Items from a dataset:
>>>
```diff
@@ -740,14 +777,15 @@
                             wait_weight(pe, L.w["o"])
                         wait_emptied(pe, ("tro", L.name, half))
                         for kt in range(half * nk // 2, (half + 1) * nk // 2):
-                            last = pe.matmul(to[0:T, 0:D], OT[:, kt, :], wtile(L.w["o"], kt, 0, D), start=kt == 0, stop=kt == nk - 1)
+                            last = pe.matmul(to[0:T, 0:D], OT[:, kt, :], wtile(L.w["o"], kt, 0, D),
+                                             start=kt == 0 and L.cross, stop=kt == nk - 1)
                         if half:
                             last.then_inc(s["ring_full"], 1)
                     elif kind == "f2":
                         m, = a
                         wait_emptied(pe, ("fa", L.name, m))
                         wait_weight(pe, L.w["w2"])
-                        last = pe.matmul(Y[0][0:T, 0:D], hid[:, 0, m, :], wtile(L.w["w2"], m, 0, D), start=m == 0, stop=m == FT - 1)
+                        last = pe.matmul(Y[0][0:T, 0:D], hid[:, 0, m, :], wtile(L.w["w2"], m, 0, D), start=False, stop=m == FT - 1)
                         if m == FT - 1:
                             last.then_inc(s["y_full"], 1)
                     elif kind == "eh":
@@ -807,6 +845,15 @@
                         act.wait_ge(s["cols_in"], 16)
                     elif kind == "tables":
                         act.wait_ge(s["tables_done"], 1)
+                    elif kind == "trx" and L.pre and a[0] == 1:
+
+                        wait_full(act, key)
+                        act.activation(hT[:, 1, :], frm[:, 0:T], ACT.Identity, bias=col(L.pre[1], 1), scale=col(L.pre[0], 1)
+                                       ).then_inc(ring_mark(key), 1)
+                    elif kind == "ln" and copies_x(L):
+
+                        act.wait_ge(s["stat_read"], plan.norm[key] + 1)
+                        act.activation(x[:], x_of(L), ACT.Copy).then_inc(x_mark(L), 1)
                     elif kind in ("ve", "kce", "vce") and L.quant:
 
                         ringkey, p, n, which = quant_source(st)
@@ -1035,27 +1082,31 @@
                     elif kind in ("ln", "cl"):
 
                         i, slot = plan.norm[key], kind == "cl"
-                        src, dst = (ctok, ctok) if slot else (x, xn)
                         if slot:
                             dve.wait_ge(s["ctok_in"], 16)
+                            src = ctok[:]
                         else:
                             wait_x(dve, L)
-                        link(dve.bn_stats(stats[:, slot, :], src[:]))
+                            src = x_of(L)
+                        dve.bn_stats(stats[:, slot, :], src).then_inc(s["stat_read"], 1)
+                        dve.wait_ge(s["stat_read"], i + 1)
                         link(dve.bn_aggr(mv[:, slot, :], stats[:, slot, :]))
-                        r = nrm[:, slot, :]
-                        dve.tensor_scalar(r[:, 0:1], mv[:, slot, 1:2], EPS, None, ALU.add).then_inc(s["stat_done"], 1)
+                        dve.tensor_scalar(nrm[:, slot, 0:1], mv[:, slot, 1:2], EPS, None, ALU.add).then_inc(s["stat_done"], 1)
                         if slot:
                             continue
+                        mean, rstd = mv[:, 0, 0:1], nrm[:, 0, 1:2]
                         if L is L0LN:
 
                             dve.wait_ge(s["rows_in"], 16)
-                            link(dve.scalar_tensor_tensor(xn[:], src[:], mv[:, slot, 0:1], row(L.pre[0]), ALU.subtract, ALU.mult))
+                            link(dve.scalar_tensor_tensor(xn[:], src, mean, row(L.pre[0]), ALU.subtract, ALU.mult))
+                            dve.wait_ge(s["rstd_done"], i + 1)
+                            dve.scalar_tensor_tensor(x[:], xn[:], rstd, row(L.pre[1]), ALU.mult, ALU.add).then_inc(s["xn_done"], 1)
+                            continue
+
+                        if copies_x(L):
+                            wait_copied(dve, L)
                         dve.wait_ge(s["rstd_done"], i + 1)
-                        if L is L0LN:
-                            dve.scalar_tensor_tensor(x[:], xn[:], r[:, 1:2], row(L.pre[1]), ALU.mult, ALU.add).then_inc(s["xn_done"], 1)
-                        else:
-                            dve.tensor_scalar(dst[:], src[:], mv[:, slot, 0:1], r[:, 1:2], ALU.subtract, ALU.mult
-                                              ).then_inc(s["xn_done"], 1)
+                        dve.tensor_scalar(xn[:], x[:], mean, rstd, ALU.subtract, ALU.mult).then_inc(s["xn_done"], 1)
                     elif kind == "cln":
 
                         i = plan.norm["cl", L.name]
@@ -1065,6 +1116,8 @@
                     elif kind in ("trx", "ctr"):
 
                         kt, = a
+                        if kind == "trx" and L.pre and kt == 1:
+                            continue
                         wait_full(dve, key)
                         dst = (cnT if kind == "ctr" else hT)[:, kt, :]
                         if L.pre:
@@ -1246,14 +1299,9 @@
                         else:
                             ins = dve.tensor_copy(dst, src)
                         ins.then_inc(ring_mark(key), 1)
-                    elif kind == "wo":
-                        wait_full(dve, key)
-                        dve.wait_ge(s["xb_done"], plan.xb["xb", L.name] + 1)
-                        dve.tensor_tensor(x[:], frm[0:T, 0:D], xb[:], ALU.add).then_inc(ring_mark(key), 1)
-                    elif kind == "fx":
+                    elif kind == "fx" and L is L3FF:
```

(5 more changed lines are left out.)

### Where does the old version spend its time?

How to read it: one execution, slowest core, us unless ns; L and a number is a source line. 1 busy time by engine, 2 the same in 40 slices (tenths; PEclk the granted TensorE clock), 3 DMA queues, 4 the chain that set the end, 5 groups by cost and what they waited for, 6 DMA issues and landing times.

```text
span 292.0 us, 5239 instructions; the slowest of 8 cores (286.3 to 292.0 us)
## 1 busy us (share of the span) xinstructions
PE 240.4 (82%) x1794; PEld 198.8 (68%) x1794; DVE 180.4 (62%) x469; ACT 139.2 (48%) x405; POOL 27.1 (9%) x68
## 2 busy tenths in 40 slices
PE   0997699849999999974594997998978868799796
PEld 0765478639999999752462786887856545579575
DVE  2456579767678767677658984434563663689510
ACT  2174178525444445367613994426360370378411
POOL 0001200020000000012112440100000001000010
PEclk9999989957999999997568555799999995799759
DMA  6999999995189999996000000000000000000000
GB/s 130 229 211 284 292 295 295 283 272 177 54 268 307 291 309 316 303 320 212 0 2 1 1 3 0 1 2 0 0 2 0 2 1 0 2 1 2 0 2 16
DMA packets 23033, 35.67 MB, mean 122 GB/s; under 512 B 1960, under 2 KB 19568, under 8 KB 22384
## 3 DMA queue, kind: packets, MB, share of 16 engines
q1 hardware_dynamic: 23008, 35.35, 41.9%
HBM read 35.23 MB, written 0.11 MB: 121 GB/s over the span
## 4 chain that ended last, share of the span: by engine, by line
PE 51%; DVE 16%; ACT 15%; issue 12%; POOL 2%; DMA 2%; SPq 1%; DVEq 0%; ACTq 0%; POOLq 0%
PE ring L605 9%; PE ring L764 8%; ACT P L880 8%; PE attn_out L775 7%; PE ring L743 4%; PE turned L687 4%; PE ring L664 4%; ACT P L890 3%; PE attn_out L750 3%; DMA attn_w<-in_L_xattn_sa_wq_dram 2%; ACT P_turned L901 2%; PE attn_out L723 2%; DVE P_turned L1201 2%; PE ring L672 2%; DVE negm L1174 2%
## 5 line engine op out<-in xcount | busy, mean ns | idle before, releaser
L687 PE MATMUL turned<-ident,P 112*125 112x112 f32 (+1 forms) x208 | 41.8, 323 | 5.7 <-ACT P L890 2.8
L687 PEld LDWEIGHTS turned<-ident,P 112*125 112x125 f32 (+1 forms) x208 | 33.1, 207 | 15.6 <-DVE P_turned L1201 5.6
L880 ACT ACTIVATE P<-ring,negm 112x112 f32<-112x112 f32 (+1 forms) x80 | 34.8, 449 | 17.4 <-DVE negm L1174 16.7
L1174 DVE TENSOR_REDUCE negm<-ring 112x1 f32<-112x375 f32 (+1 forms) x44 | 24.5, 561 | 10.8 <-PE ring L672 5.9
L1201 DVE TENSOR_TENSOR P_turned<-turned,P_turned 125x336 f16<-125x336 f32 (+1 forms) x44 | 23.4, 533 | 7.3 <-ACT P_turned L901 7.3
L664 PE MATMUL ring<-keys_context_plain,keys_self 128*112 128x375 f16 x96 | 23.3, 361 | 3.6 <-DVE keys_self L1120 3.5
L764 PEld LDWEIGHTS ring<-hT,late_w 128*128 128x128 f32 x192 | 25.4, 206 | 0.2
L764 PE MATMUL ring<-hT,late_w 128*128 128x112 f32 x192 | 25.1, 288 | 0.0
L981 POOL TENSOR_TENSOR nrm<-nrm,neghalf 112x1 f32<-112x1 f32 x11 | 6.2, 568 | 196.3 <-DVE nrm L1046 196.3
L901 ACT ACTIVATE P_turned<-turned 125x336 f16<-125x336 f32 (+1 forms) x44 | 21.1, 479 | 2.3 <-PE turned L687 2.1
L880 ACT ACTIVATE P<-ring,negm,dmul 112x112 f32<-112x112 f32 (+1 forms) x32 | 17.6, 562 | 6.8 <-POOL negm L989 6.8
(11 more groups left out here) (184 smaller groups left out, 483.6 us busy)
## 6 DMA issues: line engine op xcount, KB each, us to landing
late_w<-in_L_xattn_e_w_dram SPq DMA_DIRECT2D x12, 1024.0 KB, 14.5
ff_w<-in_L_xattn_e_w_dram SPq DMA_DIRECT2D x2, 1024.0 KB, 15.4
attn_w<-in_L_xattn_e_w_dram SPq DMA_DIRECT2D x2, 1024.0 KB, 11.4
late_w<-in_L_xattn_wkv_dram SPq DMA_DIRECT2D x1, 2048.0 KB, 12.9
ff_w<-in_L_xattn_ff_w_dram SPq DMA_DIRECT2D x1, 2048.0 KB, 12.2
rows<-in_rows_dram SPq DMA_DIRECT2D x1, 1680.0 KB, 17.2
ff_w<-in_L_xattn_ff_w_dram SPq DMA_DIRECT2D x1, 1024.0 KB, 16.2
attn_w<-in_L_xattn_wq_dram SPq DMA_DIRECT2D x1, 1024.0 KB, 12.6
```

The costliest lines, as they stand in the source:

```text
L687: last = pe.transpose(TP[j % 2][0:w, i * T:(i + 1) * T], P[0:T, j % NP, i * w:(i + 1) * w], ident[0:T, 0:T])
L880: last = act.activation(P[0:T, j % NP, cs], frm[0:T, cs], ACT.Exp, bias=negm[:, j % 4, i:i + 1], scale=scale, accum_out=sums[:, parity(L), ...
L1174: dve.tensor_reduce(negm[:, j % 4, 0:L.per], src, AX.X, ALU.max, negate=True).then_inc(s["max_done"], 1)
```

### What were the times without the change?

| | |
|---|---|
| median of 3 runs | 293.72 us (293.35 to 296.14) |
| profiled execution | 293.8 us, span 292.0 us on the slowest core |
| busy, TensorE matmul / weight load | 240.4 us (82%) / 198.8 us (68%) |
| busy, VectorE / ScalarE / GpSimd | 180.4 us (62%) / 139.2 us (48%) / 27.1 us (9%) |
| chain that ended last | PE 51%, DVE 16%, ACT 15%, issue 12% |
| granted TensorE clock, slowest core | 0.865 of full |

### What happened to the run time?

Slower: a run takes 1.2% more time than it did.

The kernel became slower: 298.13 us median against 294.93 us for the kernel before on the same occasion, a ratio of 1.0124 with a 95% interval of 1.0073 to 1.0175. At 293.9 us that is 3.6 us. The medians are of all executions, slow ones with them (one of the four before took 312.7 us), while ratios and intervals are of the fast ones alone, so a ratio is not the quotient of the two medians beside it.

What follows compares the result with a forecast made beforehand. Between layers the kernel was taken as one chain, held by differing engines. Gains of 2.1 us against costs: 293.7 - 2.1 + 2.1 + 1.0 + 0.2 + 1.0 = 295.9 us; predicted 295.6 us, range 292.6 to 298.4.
<<<
◆ Work task: Write out exactly the final stretch of the records: the line containing "issue 12% |" and every line after it, through the last, and nothing else.

◆ Solution:
| chain that ended last | PE 51%, DVE 16%, ACT 15%, issue 12% |
| granted TensorE clock, slowest core | 0.865 of full |

### What happened to the run time?

Slower: a run takes 1.2% more time than it did.

The kernel became slower: 298.13 us median against 294.93 us for the kernel before on the same occasion, a ratio of 1.0124 with a 95% interval of 1.0073 to 1.0175. At 293.9 us that is 3.6 us. The medians are of all executions, slow ones with them (one of the four before took 312.7 us), while ratios and intervals are of the fast ones alone, so a ratio is not the quotient of the two medians beside it.

What follows compares the result with a forecast made beforehand. Between layers the kernel was taken as one chain, held by differing engines. Gains of 2.1 us against costs: 293.7 - 2.1 + 2.1 + 1.0 + 0.2 + 1.0 = 295.9 us; predicted 295.6 us, range 292.6 to 298.4.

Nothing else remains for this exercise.